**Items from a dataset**
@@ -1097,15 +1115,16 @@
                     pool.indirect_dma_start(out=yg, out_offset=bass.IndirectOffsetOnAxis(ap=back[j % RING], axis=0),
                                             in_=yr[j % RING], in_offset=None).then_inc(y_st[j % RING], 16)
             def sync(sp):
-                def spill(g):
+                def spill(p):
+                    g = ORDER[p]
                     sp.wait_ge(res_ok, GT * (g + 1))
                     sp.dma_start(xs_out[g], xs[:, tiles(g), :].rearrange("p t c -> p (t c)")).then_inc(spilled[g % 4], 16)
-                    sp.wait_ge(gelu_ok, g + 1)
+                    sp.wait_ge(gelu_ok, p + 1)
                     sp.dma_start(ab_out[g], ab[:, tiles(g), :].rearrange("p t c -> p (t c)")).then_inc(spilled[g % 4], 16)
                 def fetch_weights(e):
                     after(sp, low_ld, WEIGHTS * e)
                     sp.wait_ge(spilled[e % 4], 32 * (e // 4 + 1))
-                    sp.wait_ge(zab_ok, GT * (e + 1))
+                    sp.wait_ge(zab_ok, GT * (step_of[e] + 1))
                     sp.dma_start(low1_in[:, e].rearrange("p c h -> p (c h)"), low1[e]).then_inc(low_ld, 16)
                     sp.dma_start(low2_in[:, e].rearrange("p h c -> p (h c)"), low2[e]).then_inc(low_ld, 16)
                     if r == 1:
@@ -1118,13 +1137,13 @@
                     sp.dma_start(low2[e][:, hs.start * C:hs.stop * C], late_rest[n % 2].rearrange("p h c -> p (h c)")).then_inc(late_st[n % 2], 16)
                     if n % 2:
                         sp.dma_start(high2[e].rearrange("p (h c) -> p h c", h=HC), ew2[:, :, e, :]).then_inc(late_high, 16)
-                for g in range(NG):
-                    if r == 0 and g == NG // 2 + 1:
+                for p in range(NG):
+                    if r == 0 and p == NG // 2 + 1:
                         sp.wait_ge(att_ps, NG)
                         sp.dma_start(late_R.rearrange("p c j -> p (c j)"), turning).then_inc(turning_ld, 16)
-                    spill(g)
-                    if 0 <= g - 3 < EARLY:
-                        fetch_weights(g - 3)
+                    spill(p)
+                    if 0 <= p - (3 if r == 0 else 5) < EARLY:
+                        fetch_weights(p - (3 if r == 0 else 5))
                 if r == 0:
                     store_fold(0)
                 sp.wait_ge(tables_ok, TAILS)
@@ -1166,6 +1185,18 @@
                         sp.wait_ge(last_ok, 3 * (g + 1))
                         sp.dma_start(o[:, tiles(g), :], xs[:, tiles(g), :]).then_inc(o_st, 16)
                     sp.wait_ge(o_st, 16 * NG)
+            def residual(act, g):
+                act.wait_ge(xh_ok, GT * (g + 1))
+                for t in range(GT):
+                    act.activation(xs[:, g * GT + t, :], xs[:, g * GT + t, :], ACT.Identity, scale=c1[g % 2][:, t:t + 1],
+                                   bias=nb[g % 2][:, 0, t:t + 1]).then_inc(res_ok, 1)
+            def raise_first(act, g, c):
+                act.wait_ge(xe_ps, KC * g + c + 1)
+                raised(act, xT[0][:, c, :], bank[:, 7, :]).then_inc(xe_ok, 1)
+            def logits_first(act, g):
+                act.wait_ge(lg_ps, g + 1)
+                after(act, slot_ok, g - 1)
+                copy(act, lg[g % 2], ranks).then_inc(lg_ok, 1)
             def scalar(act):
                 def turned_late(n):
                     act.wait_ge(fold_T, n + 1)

**ASSIGNMENT**
Extract exactly and only the lines above from the line containing "tiles(g), :]).then_inc(o_st, 16)" through the line containing "act.activation(xs[:, g *", both end lines included.

**SOLUTION**
                         sp.dma_start(o[:, tiles(g), :], xs[:, tiles(g), :]).then_inc(o_st, 16)
                     sp.wait_ge(o_st, 16 * NG)
+            def residual(act, g):
+                act.wait_ge(xh_ok, GT * (g + 1))
+                for t in range(GT):
+                    act.activation(xs[:, g * GT + t, :], xs[:, g * GT + t, :], ACT.Identity, scale=c1[g % 2][:, t:t + 1],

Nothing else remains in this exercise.